Um exemplo flagrante é o salário mínimo, que define o piso pago pela Previdência Social a cerca de 22 milhões de pessoas. Bittar estimou despesas com salário mínimo de R$ 1.067, sendo que, em janeiro, o valor foi reajustado para R$ 1.100.

O Ministro da Economia, Paulo Guedes, e o senador Marcio Bittar, conversam com jornalistas em Brasília, Brasil, 5 de outubro de 2020. Foto Ueslei Marcelino
Valor Econômico - Por Cristiano Romero — De Brasília

Nos últimos dias, surgiram informações de que o presidente da Câmara, Arthur Lira (PP-AL), e o ministro Paulo Guedes se desentenderam por causa do impasse criado pela lei orçamentária aprovada no dia 21 de março

A descoberta de que o Congresso aprovou o Orçamento Geral da União (OGU) de 2021 com irregularidades criou um impasse em Brasília, cujo desfecho é imprevisível. A crise envolve os dois ministros mais importantes do governo – Paulo Guedes, da Economia, e Rogério Marinho, do Desenvolvimento Regional – e os principais aliados do presidente Jair Bolsonaro.

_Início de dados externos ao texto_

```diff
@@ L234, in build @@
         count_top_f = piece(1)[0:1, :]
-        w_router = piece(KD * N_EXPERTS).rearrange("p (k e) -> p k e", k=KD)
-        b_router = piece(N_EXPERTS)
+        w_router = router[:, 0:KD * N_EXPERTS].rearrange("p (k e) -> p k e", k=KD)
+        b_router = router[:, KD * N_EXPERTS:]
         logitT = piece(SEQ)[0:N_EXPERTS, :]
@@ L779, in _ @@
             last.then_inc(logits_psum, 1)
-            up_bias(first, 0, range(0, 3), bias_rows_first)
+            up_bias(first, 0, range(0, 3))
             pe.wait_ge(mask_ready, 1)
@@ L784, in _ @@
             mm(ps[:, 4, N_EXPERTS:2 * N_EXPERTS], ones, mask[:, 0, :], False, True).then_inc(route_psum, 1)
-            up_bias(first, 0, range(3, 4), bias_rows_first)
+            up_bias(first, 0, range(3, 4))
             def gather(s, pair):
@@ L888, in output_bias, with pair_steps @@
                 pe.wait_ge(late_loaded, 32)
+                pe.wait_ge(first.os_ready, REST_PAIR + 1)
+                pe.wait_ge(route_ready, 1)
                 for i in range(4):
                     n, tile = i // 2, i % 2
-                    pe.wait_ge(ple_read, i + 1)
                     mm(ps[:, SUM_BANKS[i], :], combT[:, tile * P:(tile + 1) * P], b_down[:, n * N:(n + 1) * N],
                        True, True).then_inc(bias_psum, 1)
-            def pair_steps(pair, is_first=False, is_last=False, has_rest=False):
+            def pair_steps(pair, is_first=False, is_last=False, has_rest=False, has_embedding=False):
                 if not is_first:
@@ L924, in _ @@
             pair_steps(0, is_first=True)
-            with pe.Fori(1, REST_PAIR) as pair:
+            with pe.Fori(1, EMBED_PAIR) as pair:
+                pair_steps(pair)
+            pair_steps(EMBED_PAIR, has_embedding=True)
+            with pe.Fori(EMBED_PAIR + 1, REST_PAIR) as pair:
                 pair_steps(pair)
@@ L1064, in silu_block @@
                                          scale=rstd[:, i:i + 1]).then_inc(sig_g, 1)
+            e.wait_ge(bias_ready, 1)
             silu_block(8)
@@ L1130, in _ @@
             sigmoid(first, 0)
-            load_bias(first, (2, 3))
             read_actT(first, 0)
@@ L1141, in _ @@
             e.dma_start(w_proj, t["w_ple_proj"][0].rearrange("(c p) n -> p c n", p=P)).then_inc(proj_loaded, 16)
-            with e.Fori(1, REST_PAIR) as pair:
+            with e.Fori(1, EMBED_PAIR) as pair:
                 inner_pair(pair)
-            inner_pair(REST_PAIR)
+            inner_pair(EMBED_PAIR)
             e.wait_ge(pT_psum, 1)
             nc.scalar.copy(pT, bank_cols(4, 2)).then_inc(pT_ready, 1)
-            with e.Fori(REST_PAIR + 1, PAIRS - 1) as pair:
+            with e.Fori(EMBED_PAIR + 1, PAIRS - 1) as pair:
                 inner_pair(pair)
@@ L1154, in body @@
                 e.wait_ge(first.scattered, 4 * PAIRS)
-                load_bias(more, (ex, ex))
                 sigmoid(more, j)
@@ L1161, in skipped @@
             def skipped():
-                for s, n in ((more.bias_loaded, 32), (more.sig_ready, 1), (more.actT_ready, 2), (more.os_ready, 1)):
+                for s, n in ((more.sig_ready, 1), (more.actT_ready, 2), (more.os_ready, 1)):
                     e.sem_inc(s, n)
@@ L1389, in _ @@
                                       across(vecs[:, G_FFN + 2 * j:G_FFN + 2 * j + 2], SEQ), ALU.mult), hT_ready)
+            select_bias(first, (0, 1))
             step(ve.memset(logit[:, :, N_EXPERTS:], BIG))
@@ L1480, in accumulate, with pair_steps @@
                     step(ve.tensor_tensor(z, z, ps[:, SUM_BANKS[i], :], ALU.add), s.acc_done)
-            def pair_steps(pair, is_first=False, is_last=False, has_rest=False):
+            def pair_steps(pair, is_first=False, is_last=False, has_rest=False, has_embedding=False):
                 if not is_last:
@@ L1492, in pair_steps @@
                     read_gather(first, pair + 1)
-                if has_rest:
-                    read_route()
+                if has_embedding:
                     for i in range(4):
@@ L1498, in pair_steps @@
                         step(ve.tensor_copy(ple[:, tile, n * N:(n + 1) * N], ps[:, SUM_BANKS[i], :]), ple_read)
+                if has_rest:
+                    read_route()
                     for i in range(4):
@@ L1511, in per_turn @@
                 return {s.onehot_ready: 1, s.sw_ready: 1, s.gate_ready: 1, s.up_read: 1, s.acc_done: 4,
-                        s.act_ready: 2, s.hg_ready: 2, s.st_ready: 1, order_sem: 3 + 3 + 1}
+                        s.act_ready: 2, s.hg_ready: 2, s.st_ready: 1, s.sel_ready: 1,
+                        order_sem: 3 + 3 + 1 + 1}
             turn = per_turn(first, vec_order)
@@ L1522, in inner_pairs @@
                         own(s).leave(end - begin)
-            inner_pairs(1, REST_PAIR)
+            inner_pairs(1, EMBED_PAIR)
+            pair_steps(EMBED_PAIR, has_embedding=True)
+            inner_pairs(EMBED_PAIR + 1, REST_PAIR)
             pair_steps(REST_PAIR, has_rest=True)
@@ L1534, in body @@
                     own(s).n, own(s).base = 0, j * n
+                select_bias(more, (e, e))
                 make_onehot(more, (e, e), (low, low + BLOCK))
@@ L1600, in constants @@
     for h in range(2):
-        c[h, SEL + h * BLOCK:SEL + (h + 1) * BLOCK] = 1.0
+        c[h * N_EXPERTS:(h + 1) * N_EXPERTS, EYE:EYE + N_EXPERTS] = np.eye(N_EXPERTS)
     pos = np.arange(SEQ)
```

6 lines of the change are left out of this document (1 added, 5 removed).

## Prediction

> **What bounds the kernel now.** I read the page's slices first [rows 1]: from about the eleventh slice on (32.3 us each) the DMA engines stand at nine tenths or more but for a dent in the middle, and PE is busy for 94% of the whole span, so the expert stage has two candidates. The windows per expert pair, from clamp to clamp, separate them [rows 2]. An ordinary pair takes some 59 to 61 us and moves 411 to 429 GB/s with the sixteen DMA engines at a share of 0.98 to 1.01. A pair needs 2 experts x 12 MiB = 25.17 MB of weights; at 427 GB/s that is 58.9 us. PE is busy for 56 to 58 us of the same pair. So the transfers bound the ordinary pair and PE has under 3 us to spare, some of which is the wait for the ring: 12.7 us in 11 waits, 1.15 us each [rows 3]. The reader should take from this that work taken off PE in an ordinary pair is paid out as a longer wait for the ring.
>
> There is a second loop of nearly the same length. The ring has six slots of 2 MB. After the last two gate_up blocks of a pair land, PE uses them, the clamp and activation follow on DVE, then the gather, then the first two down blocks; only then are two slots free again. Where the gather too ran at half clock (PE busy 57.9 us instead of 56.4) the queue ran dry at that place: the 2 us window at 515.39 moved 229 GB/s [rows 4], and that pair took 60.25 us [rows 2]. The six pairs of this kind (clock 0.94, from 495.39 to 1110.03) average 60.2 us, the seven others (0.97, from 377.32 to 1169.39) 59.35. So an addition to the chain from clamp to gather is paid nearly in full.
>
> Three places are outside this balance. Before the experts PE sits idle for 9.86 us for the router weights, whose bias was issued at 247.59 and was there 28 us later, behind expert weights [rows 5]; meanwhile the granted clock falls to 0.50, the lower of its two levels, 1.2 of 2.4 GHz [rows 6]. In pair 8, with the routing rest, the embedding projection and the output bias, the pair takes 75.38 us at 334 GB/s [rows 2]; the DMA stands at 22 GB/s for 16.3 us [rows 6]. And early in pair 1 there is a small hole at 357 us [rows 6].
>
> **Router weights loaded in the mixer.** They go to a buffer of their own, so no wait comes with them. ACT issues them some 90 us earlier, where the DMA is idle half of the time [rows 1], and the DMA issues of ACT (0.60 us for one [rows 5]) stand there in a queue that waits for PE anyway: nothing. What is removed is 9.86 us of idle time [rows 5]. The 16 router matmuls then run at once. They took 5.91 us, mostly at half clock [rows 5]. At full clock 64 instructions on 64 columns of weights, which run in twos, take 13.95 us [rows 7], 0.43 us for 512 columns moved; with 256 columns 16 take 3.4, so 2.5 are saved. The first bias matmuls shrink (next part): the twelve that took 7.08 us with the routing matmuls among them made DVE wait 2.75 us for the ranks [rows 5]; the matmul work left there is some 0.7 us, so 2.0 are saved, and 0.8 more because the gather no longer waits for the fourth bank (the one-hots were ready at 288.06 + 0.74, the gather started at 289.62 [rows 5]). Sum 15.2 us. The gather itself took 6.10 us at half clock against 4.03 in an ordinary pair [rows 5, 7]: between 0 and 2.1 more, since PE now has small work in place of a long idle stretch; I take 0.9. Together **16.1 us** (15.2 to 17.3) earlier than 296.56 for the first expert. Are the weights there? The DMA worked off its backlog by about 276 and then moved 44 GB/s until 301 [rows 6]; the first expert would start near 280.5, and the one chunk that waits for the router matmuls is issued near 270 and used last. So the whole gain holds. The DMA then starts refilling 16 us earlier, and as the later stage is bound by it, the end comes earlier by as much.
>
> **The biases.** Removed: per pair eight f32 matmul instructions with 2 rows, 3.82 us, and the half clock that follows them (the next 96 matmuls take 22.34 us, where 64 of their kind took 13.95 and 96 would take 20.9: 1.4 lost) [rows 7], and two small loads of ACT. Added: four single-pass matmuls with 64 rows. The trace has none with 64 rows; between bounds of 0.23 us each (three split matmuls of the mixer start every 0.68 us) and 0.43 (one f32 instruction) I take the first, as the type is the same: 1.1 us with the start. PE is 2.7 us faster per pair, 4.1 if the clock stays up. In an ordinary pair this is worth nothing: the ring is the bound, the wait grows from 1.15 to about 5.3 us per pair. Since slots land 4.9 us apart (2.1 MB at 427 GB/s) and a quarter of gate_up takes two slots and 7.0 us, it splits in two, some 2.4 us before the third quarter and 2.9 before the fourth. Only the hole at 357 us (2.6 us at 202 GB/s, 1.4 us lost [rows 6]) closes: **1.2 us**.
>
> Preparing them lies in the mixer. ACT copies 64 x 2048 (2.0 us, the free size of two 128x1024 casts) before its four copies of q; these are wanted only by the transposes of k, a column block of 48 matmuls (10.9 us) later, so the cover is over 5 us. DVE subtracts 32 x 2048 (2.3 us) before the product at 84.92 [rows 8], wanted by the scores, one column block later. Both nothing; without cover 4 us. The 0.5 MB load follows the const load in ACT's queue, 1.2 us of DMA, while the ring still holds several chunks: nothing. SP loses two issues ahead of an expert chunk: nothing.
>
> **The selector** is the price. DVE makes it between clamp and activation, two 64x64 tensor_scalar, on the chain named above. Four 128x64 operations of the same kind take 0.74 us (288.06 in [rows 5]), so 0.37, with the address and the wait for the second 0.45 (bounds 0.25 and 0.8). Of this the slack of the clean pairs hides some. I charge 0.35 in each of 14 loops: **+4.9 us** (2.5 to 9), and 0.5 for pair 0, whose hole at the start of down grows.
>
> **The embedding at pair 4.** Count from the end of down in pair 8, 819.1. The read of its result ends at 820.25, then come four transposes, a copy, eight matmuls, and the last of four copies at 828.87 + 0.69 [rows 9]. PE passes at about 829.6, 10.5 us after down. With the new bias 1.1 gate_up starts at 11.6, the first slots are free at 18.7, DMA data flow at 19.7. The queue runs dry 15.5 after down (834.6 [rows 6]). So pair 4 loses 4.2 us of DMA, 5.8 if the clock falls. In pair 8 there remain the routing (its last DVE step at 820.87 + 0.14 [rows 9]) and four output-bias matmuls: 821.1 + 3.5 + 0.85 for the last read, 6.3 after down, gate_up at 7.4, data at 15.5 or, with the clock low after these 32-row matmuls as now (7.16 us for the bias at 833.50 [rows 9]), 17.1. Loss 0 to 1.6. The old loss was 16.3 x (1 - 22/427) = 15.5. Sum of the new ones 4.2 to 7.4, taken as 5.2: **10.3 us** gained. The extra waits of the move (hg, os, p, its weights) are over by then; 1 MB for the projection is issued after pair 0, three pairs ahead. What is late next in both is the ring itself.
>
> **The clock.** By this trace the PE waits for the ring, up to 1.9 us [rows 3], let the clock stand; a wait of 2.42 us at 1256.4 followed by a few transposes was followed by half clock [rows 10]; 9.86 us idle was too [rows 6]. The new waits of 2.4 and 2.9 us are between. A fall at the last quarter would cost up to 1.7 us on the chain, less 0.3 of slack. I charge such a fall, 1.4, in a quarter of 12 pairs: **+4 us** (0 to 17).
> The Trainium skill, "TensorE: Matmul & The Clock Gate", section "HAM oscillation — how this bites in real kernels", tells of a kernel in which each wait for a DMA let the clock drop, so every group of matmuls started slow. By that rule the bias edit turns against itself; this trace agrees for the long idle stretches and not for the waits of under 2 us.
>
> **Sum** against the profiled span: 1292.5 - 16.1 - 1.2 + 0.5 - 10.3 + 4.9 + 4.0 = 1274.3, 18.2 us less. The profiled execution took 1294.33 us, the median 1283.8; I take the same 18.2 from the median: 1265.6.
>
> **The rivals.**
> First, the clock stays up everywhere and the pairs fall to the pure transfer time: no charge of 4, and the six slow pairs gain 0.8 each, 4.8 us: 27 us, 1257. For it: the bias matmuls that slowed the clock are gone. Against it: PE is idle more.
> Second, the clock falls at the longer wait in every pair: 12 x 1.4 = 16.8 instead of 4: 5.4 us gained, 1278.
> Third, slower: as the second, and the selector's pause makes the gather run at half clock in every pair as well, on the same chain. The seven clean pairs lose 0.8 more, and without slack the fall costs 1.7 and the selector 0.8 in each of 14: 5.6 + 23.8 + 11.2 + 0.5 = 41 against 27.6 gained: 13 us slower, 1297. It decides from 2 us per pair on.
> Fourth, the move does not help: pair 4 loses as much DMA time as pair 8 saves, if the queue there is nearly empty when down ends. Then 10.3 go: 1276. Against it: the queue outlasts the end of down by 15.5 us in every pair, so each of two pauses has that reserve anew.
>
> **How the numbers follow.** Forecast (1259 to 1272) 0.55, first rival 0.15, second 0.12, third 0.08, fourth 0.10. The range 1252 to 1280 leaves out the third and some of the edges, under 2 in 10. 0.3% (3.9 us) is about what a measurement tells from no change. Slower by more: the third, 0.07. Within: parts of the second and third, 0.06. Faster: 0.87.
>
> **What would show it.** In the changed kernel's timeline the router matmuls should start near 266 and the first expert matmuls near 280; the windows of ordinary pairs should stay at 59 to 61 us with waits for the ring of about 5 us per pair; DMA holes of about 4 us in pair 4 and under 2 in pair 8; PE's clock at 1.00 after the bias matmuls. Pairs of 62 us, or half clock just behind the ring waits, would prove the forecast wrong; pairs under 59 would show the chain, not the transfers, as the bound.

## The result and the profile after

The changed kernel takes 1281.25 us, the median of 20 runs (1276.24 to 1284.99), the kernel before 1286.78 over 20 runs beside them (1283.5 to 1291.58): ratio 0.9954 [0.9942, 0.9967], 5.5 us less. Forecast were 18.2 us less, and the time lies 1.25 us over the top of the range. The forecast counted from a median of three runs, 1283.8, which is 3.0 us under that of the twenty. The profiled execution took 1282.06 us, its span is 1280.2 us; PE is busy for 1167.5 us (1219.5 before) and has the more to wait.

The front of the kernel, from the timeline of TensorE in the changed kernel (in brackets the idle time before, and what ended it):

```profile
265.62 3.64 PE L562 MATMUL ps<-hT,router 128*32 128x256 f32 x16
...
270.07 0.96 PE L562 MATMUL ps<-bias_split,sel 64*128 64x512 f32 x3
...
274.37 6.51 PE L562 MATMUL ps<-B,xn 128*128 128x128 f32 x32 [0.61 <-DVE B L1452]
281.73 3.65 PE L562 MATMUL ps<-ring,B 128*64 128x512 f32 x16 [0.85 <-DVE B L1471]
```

A depender do desenlace, o episódio pode ter consequências imediatas na economia e nas eleições de 2022, cujo calendário político vem sendo antecipado devido a três razões: a decisão do Supremo Tribunal Federal (STF) de anular condenações judiciais sofridas pelo ex-presidente Luiz Inácio Lula da Silva (PT), devolvendo ao petista o direito de se candidatar; o agravamento da pandemia; e o desgaste do governo na gestão da crise sanitária.

Nos últimos dias, surgiram informações de que o presidente da Câmara, Arthur Lira (PP-AL), e o ministro Paulo Guedes se desentenderam por causa do impasse criado pela lei orçamentária aprovada no dia 21 de março. A contenda, segundo apurou o Valor, é parcialmente verdadeira, mas vai além disso.

Desde que assumiu o comando da Câmara, Lira estabeleceu excelente e produtiva relação com Guedes. Os dois têm em comum o interesse, raro na política brasileira, de aprovar a agenda liberal que tramita no parlamento. Na capital da República, projetos considerados impopulares só andam no Congresso sob duas condições: quando há vontade política do presidente eleito, isto é, comprometimento real com as propostas enviadas ao Poder Legislativo, e capital político, que todo chefe do Executivo possui ao chegar ao Palácio do Planalto.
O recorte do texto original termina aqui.